Глеб впервые видел провожатого не хмурым, а удивленным, даже растерянным. Это его невольно позабавило, злость сразу прошла.

– Что, и про реку поверил?

– А кто тебя знает, – с опаской посмотрел Тим на мутанта.

– Вот-вот, – кивнул Глеб, – правильно опасаешься. Так что будь аккуратней, не зли меня попусту. – Он подмигнул провожатому и пошел к лодке, просить прощения у Сашки.

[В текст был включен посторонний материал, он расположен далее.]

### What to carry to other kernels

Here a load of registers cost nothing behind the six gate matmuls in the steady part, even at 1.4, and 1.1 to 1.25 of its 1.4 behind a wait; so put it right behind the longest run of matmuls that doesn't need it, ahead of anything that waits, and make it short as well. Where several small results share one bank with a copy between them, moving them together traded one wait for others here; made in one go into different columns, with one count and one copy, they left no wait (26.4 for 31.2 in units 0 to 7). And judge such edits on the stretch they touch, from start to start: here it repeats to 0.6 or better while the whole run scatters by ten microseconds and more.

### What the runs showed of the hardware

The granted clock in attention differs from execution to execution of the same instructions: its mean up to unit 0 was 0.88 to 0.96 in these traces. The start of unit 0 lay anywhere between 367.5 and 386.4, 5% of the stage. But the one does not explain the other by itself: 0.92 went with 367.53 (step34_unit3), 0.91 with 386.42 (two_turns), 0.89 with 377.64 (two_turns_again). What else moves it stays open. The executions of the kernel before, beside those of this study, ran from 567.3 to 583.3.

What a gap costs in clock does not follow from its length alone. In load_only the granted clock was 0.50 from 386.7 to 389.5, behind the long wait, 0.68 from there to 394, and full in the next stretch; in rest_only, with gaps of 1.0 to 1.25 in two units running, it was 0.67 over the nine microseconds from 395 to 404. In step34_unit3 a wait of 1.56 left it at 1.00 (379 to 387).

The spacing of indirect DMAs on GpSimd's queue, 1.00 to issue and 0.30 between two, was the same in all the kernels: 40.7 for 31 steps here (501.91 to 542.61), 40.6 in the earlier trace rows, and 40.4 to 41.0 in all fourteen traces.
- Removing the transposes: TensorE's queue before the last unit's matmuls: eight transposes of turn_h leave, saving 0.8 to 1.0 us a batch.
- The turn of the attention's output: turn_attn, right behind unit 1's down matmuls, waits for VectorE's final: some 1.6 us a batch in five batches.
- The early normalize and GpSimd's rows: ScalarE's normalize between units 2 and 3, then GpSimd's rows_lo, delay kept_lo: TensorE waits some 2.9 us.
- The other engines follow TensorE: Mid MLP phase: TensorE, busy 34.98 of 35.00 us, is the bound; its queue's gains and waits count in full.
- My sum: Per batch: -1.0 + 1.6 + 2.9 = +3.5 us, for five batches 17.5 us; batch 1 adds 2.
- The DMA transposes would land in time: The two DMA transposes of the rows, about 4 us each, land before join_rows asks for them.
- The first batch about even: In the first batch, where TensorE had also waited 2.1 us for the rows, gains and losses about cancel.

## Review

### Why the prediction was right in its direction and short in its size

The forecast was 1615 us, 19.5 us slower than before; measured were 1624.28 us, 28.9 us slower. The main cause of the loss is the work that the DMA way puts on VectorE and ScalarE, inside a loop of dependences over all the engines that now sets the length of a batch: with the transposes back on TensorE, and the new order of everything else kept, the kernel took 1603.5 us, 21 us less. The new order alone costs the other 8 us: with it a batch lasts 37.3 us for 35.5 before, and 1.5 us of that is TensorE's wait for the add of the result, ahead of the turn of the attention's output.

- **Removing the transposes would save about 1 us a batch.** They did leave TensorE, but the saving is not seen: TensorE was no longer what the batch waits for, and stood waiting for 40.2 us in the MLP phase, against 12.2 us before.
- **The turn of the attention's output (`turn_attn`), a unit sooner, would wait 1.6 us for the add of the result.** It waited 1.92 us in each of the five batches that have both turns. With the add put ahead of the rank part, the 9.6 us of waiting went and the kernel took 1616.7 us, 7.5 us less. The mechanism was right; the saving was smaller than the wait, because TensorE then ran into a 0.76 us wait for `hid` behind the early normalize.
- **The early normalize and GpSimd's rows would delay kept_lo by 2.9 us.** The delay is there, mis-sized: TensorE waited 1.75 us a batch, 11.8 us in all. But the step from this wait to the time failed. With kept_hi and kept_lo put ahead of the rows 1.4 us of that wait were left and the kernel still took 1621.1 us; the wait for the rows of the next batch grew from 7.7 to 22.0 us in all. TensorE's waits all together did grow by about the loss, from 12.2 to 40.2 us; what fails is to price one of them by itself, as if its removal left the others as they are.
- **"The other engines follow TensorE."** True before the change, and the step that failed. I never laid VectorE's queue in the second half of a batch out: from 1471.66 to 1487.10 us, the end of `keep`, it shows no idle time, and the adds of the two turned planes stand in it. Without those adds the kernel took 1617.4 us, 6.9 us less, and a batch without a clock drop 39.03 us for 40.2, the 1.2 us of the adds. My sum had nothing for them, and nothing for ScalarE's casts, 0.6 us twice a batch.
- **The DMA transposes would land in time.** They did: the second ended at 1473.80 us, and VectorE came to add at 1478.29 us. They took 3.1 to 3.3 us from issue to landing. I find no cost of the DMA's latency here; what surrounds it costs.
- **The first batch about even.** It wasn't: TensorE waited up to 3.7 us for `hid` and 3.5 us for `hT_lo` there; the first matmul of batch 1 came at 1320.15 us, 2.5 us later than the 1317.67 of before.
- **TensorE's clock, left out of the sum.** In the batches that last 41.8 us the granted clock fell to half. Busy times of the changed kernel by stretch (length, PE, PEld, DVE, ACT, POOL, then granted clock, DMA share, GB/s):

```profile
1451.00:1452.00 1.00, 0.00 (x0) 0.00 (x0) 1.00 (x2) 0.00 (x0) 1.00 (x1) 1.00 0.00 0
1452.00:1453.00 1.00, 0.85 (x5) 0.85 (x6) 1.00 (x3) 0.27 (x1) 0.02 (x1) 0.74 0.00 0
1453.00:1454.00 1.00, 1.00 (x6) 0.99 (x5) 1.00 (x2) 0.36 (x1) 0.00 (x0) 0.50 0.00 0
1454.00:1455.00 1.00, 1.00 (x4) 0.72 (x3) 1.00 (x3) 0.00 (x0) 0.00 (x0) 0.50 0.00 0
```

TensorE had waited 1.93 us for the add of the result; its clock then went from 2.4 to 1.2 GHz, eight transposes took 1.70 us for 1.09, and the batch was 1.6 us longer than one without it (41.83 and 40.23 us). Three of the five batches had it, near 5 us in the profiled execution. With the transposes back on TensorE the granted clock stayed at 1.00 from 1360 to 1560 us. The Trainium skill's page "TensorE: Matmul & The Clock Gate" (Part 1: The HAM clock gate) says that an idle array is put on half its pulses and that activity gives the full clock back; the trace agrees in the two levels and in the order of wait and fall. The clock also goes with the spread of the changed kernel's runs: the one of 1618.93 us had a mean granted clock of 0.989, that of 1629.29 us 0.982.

В Ильинское, конечно, заезжать не стали. Глеб даже в ту сторону смотреть не стал, ему было откровенно стыдно. Не столько за то, что спалил тогда приютившему их с Пистолетцем Макусину сеновал вместе с хлевом – в конце концов, он сделал это и впрямь не специально, не подозревая еще о своих пирокинетических способностях, – сколько за то, что начал теперь этот нелепый спор, также закончившийся пожаром, по счастливой случайности не принесший никому вреда. Хорошо еще, что Сашка его, идиота, простила. Нет, ну в самом деле, что на него нашло? Прям какая-то шлея под хвост попала!.. Надо учиться себя сдерживать, не дело это – срываться на окружающих, особенно на Сашке, она-то уж точно ничем такого к себе отношения не заслужила.

Неизвестно, на сколько бы мог затянуться процесс самобичевания, только вскоре на берегу, чуть поодаль от реки, вновь показались жилые постройки, и двигатель лодки стал сбавлять обороты.

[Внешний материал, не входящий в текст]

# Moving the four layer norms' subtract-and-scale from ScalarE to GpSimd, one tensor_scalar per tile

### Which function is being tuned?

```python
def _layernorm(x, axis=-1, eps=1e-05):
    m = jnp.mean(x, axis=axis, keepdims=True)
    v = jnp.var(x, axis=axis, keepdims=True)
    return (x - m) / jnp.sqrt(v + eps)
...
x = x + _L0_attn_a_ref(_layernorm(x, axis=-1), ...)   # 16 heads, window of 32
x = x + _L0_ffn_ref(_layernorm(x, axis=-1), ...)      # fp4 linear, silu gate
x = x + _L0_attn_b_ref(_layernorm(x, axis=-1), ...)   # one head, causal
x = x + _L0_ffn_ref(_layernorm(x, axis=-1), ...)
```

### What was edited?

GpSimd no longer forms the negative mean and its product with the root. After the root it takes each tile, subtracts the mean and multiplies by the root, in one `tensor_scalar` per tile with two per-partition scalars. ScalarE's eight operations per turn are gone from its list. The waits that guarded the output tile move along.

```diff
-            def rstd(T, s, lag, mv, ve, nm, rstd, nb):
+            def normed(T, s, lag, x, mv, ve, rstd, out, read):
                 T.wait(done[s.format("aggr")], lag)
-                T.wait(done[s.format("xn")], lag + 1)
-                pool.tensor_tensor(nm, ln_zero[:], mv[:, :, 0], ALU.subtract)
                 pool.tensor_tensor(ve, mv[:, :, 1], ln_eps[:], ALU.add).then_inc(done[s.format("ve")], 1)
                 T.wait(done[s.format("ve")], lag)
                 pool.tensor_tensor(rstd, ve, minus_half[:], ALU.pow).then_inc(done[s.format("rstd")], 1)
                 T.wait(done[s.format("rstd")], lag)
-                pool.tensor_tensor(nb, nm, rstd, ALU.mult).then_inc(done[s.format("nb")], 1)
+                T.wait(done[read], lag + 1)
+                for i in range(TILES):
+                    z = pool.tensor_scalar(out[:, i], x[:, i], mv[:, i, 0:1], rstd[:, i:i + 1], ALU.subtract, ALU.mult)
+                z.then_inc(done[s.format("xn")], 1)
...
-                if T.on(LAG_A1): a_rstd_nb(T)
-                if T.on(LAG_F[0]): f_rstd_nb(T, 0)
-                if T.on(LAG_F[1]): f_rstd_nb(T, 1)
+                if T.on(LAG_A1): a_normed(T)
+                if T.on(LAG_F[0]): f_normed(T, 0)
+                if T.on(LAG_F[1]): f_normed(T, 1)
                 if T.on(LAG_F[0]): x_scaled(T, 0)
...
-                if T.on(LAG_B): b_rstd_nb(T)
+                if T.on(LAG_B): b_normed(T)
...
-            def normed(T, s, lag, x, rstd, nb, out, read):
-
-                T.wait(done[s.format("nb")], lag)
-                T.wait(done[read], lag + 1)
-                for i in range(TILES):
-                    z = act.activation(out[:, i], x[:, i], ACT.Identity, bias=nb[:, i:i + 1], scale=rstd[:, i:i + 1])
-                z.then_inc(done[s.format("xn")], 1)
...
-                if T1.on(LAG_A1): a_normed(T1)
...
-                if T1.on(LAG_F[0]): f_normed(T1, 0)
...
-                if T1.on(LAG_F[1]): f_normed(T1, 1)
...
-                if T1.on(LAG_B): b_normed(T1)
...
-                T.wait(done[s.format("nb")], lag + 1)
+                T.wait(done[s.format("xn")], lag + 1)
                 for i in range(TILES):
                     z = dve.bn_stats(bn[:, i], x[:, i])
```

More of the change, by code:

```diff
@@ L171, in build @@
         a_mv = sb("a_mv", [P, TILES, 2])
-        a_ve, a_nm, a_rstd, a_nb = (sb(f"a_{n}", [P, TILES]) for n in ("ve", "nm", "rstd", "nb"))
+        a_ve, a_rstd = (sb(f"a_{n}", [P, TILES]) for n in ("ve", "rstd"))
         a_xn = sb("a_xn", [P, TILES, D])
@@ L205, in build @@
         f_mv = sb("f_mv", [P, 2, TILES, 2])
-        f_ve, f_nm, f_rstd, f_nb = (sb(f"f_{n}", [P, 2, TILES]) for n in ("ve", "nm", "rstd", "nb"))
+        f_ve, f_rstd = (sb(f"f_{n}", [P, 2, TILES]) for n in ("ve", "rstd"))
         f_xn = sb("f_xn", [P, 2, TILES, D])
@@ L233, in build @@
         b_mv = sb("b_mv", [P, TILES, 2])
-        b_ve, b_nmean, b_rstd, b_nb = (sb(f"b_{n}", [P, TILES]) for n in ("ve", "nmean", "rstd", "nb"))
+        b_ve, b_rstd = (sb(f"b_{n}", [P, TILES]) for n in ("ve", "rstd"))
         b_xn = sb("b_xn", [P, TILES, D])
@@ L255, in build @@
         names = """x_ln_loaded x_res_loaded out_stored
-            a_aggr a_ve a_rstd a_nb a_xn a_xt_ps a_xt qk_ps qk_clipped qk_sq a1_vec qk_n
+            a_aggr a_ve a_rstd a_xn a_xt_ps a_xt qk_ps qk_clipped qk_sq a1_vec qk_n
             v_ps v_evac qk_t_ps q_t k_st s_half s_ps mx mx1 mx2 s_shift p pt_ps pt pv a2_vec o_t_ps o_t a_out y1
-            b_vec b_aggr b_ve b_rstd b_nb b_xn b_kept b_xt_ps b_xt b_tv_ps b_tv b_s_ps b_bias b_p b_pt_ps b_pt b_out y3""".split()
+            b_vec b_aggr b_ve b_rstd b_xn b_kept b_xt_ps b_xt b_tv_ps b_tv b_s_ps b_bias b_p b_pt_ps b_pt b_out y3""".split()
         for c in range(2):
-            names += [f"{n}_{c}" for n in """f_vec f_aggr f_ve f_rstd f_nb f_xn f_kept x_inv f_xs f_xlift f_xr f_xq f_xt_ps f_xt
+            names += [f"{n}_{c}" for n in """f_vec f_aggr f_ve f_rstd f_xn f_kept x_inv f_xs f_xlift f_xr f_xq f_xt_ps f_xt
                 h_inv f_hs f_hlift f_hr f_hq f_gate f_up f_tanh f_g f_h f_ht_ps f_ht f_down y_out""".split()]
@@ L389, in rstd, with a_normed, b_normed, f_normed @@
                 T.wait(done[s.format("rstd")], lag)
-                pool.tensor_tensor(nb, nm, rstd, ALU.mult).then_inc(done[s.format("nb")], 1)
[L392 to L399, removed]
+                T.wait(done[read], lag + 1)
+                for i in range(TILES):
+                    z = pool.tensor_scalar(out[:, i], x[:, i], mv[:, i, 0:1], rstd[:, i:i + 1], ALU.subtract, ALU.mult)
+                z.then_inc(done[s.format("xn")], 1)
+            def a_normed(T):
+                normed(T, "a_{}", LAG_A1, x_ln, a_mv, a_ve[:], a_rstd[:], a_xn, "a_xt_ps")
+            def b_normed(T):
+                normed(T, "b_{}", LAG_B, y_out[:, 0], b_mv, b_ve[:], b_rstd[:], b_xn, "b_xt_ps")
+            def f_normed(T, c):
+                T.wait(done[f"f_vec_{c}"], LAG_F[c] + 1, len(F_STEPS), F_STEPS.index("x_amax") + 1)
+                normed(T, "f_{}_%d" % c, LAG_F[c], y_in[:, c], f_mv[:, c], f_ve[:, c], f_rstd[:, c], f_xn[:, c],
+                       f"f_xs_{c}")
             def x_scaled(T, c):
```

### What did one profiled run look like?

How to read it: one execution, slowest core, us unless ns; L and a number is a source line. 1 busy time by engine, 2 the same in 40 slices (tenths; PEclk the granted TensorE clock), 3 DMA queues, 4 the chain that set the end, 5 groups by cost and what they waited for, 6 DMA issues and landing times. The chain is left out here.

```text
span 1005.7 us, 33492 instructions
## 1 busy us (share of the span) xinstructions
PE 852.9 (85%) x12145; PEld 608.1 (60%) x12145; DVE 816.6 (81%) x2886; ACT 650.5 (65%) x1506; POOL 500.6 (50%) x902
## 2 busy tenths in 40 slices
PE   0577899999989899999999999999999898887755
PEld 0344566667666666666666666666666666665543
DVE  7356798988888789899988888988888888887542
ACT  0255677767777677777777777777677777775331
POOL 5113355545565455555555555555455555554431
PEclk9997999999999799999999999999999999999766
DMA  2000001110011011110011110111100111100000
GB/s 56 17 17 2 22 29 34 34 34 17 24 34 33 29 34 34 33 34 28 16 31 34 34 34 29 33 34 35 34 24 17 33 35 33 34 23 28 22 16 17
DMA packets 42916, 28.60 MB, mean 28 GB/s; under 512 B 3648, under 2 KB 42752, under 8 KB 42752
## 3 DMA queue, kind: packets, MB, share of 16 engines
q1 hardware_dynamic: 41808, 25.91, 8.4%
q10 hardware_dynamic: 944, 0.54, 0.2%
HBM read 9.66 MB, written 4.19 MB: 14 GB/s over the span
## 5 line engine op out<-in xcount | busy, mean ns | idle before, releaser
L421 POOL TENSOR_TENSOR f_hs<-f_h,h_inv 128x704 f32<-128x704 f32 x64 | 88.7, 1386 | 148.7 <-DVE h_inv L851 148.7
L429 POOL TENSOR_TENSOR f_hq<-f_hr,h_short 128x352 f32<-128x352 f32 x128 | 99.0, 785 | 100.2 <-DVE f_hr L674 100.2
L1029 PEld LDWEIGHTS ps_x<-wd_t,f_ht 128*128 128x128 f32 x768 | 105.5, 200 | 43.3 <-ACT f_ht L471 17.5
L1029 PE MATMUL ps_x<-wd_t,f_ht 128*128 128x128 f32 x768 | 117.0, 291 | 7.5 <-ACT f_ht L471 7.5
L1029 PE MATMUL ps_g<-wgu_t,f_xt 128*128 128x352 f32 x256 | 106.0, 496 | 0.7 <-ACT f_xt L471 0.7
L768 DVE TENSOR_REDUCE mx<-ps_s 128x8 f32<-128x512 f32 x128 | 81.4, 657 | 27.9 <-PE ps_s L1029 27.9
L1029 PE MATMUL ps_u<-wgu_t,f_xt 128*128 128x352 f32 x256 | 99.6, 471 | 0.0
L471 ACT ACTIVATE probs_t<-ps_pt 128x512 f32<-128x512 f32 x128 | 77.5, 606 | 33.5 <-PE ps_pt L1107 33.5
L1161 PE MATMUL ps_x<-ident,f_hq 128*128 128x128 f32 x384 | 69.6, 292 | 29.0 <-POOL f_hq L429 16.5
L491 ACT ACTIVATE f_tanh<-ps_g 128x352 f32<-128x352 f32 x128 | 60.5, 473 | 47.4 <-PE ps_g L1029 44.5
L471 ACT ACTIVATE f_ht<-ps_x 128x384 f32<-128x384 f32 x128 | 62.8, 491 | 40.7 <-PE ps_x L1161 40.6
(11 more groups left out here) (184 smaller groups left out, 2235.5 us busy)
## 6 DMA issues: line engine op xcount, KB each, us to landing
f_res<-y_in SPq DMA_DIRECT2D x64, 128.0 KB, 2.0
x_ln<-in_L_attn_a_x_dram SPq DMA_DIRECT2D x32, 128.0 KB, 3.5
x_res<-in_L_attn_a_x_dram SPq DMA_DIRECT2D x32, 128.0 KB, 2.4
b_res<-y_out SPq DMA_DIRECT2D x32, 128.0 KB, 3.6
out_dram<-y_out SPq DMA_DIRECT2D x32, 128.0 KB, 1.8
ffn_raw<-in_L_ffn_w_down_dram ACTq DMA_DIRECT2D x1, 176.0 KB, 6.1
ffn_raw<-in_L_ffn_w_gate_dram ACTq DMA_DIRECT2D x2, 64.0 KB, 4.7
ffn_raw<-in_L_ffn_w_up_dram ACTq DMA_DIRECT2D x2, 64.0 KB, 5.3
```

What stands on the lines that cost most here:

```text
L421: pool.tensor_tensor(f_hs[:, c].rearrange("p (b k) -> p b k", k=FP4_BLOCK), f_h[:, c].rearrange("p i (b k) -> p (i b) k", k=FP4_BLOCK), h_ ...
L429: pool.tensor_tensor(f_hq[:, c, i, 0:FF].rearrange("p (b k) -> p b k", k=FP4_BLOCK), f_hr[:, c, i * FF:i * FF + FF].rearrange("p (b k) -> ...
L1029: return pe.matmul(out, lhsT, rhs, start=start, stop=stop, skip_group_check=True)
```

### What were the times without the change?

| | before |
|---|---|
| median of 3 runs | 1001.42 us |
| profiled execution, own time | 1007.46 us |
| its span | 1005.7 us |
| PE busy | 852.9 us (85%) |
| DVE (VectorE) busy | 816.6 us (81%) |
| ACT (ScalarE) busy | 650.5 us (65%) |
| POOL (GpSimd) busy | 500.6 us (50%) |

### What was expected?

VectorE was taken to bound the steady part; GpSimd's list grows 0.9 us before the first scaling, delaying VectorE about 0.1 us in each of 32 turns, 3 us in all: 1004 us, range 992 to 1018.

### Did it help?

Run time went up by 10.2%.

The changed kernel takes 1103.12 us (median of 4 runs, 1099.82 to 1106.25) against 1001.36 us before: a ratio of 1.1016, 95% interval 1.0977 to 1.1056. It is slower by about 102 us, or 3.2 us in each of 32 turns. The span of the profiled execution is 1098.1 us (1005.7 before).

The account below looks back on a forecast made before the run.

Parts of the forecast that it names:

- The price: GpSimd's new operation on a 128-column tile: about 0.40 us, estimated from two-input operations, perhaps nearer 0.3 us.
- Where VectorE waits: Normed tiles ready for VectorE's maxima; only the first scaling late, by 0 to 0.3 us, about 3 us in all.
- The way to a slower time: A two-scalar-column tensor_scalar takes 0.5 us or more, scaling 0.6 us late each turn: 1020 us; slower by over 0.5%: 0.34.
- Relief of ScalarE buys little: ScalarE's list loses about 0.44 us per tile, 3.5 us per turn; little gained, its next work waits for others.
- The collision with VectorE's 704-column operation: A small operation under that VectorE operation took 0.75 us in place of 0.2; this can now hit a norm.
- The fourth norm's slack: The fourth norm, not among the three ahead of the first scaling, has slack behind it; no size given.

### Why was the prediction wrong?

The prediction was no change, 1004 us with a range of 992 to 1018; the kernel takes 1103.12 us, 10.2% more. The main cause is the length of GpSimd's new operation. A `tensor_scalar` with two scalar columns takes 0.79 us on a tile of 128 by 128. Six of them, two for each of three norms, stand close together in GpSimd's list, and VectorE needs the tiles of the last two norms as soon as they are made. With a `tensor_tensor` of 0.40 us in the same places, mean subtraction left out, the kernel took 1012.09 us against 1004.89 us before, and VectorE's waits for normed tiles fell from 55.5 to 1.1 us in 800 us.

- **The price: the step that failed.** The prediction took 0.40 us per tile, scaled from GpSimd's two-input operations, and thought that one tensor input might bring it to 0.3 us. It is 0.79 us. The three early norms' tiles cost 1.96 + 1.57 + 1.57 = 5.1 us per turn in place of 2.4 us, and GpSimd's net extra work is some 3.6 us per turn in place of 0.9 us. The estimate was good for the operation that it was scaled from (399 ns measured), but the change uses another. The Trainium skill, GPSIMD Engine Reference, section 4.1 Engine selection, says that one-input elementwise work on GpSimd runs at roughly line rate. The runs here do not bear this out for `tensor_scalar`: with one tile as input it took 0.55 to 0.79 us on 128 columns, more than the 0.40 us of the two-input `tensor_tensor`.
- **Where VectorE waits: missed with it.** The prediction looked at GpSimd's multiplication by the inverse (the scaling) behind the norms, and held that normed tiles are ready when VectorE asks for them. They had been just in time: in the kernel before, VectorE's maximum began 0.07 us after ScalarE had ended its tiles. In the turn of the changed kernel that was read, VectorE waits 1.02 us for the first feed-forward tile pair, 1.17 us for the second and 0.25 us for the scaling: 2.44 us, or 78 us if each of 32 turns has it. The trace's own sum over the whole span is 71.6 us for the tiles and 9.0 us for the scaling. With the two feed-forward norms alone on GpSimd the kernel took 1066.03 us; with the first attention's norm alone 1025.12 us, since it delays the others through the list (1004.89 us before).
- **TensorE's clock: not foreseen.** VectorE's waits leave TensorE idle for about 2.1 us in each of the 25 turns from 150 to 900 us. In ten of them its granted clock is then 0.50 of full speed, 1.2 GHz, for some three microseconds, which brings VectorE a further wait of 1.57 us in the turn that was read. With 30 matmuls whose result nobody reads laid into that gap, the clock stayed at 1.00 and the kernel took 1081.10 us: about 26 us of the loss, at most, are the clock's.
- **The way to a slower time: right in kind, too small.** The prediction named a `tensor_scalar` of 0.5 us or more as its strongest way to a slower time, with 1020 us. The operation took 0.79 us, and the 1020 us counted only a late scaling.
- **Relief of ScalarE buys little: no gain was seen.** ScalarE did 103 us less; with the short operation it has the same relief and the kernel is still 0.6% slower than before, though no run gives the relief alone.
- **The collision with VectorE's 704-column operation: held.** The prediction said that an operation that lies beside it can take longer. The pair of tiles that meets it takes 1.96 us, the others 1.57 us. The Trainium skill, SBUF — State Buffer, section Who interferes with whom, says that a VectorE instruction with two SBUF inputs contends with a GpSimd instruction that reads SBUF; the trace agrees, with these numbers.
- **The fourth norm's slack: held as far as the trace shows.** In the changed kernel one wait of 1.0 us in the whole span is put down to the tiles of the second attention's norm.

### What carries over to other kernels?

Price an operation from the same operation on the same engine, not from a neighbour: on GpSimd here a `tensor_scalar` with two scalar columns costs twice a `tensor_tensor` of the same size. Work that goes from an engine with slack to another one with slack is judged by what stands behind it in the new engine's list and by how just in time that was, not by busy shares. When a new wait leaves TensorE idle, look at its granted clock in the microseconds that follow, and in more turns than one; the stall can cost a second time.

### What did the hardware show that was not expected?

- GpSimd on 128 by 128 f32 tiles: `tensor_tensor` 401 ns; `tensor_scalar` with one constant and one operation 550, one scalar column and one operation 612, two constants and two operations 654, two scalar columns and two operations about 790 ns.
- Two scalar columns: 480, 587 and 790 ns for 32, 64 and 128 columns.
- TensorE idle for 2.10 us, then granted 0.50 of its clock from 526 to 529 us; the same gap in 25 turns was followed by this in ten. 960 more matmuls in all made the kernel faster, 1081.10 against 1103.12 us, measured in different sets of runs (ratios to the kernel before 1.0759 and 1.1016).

– Палема? – крикнул мутант провожатому.

Тим кивнул. Глеб посмотрел на жену и виновато улыбнулся.

– Скоро увидим Лика… Пистолетца, – сказал он, чтобы хоть что-то сказать; чувство вины перед Сашкой еще не прошло. Но она, похоже, и впрямь больше не сердилась, улыбнулась в ответ:

– Волнуешься?

– Есть немного.

Собственно, недавно они эту тему уже обговорили, так что продолжать разговор не имело смысла. Да и лодка уже причаливала к берегу, на который, кстати, вышло несколько местных жителей – услышали, видать, звук мотора.

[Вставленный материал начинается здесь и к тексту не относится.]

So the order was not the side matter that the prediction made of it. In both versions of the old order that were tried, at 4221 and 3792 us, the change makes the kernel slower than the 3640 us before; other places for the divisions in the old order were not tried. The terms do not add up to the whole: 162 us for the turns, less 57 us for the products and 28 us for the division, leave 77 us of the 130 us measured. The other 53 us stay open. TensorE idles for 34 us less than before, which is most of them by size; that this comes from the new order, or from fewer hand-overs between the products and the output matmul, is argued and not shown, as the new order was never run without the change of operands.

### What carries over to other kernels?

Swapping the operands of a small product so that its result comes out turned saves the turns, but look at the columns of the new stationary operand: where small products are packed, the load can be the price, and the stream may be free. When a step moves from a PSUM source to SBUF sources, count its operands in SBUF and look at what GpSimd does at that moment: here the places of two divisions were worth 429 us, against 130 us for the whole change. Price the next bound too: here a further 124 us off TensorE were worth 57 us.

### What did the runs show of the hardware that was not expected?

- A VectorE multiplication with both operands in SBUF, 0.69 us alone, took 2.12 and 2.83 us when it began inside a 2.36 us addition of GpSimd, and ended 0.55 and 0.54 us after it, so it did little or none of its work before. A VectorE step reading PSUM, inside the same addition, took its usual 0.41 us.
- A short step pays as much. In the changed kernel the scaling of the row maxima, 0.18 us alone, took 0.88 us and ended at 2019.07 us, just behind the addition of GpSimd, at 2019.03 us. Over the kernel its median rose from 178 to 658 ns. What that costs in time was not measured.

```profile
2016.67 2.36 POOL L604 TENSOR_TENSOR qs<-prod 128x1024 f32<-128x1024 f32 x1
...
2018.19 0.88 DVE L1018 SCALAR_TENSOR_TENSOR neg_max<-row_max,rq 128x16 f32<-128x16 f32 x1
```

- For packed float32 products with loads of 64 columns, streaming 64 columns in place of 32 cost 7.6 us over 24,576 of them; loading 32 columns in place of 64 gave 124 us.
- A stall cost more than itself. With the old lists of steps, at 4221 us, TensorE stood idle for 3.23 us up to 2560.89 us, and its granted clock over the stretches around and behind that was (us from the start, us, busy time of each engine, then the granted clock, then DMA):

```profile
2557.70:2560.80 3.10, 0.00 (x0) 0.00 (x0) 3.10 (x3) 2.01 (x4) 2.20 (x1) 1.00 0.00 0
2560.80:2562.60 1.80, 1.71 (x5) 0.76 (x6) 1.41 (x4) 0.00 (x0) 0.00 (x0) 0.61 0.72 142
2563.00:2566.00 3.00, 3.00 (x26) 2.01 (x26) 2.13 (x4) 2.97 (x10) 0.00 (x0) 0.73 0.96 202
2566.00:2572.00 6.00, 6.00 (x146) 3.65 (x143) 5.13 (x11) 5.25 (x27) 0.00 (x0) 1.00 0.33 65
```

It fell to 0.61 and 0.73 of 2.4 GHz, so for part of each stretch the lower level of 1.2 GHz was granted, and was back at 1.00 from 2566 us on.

Глеб пробежал по встречающим ищущим взглядом, и хотя очень надеялся увидеть среди них Лика, не сразу его узнал. Лишь когда один из мужчин – а вышли на берег только мужчины – приветственно вскинул беспалую руку, мутант понял: так вот же он, Анатолий Денисов! И времени вроде прошло совсем мало, а его друг и учитель изменился. Немного, почти неуловимо, но всё же. То ли взгляд стал другим, то ли осанка… Конечно, если сравнивать этого серьезного, с затаенной в глубине глаз печалью человека с бестолковым шутом Пистолетцем, разница была поистине разительной. Но даже и от учителя Лика мужчина теперь отличался, по-видимому оттого, что сейчас ему не приходилось таиться, играть роль, притворяться. С плеч свалился тяжелый груз постоянного обмана, вины перед доверчивым учеником, который считал его не только наставником, но и другом. Теперь он был самим собой, оттого и показался Глебу незнакомым. А еще мутанту стало вдруг очень страшно. Что, если Лик и впрямь стал совсем чужим? Что, если он вовсе не считает его другом? Немного утешало одно: раз уж Денисов пришел на берег, значит, их приезд ему все-таки небезразличен. Впрочем, откуда он мог знать, кто именно прибыл, пока не увидел их уже здесь?

Пока Глеб предавался тревожным размышлениям, Сашка уже выпрыгнула из лодки и, раскинув руки, помчалась к Лику.

– Пистолетец! – завопила она, бросившись обнимать недавнего спутника.

Тот поначалу недоуменно отпрянул, не сразу признал бывшего Сашка́, но, вспомнив, видать, рассказ Глеба, быстро всё понял и с радостью ответил на объятия.

У Глеба отлегло от сердца. Если бы Лик не хотел его видеть, вряд ли он обрадовался бы и его жене. Хотя, кто его знает… Но бывший учитель, которого Сашка наконец-то выпустила из объятий, вновь призывно поднял руку:

– Ты чего там застыл-то? Иди сюда, черт мохнатый!

Глеб почувствовал, как улыбка сама, помимо его воли, раздвинула щеки. Мутант быстрым шагом, с трудом сдерживаясь, чтобы не помчаться, как Сашка, подошел к Лику.

– Сам ты черт, – буркнул он, сглатывая подступивший к горлу ком, и обнял друга.

– Эй-эй! – воскликнул Денисов. – Аккуратней, слоняра, раздавишь же!..

Лик и правда не отличался могучим телосложением – был невысоким и щуплым. В роли Пистолетца он и вовсе казался субтильным, но Глеб хорошо помнил, каким выносливым и стойким был Анатолий на самом деле, так что объятий не разжал, разве что слегка ослабил хватку.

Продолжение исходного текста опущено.